Esa ferretería a la que vamos en caso de urgencia, y que está abierta y nos asesora con su experiencia profesional; esa tienda de electrodomésticos donde nos escuchan pacientemente para aconsejarnos sobre la mejor compra para nuestra vivienda; esa asesoría donde resolvemos nuestras dudas y nos ayudan a elegir las mejores opciones… y así habría muchísimos ejemplos más.
No tiene sentido que los comercios o quienes reparan, transforman o adaptan productos no sean valorados por el esfuerzo que realizan.
En España, el 98% de las empresas son pymes (pequeñas y medianas empresas), pero de ese porcentaje, nada menos que el 83,3% son micropymes, es decir, muy pequeñas. La mayoría de los autónomos se encuentra en ese 83,3%, por lo que hablamos de la gran mayoría del tejido comercial y empresarial en España.
Sin embargo, solo se suele hablar del restante 2%, de las grandes empresas y enormes corporaciones.

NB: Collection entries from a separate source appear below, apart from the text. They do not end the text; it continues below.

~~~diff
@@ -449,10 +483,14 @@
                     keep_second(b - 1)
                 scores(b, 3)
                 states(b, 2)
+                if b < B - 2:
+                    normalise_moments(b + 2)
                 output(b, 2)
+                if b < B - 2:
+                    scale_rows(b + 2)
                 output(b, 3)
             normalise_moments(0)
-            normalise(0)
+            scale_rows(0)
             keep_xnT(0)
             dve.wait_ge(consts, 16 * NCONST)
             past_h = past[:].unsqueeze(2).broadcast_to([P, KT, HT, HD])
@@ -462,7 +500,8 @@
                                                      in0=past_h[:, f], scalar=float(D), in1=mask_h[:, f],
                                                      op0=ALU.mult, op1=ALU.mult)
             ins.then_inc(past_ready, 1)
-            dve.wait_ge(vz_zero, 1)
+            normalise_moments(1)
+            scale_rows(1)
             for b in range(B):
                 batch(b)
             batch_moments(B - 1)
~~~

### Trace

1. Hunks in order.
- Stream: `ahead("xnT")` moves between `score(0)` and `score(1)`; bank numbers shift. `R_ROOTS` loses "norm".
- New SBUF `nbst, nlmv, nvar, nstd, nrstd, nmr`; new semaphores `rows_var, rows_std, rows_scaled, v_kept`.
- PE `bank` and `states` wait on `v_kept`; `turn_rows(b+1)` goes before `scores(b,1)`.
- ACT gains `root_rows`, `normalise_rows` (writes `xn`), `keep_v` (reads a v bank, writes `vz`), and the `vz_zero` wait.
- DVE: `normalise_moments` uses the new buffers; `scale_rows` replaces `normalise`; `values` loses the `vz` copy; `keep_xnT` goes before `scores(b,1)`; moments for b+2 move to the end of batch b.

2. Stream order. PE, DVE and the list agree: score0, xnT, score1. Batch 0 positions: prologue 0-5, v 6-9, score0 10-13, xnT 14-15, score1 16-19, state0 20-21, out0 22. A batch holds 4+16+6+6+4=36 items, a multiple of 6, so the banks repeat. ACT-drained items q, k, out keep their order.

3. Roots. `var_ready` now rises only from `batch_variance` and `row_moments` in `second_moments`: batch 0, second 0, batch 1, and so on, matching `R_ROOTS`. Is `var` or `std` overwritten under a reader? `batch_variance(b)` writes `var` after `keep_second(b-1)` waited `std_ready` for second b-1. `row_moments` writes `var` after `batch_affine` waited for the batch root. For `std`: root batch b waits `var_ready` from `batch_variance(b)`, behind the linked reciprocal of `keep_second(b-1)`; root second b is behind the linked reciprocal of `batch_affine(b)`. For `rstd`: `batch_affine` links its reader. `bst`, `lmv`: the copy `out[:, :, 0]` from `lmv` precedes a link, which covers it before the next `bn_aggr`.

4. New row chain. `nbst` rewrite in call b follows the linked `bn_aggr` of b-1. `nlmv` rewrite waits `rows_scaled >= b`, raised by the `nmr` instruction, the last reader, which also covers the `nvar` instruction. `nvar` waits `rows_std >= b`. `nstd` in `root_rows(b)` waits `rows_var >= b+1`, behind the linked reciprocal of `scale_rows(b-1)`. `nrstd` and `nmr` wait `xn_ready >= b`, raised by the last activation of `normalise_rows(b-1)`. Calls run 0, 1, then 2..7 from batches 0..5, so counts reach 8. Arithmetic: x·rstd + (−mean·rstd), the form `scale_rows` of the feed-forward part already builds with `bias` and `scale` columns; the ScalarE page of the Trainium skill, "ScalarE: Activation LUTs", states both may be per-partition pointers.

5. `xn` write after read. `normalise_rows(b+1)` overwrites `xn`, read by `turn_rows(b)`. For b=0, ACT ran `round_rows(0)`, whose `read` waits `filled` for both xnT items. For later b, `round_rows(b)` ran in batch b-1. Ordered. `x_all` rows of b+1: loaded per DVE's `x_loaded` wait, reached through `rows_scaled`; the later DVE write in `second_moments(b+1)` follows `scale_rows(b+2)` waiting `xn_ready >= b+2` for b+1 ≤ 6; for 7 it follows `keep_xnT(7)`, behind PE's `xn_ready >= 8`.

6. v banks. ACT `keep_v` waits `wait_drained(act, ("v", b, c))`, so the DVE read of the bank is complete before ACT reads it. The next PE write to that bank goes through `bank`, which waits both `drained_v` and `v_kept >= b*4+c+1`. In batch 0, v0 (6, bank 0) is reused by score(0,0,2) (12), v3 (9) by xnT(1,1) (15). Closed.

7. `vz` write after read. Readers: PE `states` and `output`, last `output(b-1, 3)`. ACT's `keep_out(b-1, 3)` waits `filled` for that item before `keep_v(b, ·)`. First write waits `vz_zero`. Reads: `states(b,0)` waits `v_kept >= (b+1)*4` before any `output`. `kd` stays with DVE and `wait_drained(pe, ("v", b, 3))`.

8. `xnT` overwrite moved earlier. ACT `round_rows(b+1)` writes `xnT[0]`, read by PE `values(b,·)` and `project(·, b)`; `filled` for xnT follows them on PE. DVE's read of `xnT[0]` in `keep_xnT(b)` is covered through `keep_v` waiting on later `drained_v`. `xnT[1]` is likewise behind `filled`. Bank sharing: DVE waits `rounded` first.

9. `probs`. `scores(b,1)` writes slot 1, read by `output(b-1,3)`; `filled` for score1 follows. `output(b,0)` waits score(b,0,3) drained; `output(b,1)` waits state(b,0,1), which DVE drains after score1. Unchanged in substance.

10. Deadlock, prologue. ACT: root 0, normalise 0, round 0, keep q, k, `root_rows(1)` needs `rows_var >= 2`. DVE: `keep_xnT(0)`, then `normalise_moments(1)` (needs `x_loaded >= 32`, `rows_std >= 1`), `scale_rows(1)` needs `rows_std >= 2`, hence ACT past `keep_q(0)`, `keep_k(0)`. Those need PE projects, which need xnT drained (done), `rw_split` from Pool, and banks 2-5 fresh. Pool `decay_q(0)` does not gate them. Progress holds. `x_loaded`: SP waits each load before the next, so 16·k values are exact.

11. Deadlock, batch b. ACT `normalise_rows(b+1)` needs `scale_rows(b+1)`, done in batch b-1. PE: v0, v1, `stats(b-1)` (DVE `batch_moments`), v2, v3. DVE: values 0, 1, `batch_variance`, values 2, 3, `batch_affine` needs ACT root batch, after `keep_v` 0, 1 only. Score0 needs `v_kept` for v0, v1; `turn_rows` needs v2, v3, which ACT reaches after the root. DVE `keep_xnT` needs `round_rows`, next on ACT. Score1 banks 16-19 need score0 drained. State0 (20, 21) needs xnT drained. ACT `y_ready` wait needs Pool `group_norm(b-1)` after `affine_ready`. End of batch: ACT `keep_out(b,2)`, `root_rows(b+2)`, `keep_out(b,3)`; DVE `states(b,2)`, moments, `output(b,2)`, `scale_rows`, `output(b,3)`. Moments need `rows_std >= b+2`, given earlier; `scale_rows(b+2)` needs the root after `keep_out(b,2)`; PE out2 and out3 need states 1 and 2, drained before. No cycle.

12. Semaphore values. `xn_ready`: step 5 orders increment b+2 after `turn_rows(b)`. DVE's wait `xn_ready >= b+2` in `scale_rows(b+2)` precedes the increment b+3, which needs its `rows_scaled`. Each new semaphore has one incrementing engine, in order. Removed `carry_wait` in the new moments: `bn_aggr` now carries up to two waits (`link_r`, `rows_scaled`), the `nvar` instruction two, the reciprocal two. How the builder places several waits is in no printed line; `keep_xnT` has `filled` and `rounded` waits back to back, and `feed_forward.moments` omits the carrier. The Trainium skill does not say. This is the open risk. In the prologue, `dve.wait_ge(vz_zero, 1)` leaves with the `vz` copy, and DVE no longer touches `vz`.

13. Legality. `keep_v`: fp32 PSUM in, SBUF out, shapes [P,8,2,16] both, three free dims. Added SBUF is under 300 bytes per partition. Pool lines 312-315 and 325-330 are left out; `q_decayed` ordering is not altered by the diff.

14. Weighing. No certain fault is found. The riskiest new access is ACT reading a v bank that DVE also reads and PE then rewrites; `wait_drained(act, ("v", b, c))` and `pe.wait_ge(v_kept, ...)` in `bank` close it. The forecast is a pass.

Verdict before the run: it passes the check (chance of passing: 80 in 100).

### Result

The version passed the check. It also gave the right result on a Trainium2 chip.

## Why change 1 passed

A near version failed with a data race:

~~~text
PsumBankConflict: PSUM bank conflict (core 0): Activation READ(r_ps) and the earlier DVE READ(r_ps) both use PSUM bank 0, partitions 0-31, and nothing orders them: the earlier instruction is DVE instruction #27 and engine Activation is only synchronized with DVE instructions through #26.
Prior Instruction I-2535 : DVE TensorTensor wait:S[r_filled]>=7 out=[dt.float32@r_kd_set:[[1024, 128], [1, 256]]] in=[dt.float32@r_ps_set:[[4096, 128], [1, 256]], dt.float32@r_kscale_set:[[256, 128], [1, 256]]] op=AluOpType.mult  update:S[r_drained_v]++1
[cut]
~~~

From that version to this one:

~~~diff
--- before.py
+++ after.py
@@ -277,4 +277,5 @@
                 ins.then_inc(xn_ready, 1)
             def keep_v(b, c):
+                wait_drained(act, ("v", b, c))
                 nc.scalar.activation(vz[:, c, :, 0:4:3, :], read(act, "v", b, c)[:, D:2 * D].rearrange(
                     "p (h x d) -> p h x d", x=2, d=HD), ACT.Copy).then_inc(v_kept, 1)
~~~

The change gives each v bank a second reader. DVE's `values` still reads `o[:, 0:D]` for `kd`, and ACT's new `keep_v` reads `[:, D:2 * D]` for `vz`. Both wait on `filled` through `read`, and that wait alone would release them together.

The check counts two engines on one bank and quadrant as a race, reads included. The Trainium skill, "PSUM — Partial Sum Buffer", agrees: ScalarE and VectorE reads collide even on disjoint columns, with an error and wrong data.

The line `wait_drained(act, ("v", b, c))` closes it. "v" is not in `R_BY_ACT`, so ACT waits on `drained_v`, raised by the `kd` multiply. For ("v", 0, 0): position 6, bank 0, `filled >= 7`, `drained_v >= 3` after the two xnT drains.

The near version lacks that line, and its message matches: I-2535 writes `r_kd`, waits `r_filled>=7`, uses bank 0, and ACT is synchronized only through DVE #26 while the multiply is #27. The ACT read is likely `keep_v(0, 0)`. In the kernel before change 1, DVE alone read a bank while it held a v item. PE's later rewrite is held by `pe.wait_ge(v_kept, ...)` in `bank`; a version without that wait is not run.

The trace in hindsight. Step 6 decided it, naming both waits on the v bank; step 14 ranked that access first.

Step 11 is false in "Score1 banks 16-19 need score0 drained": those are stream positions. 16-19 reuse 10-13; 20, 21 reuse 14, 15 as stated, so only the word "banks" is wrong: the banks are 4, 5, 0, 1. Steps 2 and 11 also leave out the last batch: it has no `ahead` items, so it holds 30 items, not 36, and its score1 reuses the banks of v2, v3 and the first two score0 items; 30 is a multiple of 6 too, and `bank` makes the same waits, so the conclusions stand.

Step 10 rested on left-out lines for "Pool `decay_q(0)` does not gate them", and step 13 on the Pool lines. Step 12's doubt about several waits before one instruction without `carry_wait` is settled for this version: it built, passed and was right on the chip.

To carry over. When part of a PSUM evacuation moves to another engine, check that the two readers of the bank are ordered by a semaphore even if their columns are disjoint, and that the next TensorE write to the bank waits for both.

Por otra parte, se nos olvida que muchos de estos grandes imperios empresariales actuales comenzaron como negocios autónomos; un ejemplo emblemático es el de nuestro querido Amancio Ortega con Inditex, entre muchos otros dueños de marcas grandes y conocidas hoy en día.
Es decir, aparte de valorar más a los autónomos en España, sería necesario apoyarlos, especialmente a los que empiezan, y no verlos únicamente como una fuente de recaudación a través de impuestos ni ahogarlos en la burocracia administrativa de la administración pública.
«Es un grupo muy necesario para canalizar las nuevas empresas que puedan surgir y que, en el futuro, podrían crecer y generar empleos».
Todos los empleados públicos que cobran de la administración deberían saber que estos autónomos, quienes trabajan infinidad de horas más que ellos, están contribuyendo a sostener sus salarios con mucho esfuerzo.
El colectivo de autónomos apenas se da de baja por enfermedad, y es raro verlos en consultas médicas, a las que solo acuden cuando no hay más remedio, a veces demasiado tarde.
Es un grupo muy necesario para canalizar las nuevas empresas que puedan surgir y que, en el futuro, podrían crecer y generar empleos en beneficio de la sociedad, así como contribuir con sus impuestos a construir una sociedad mejor.
Deberíamos apoyarles mucho más y valorarles como se merecen. Así nos iría mucho mejor a todos. Es imposible que existan emprendedores que monten nuevas empresas si, al darse de alta como autónomos, no se sienten apoyados ni valorados por la sociedad ni por los responsables económicos.
José Carrasco es fundador de Azelera Formación y Fersay Electrónica.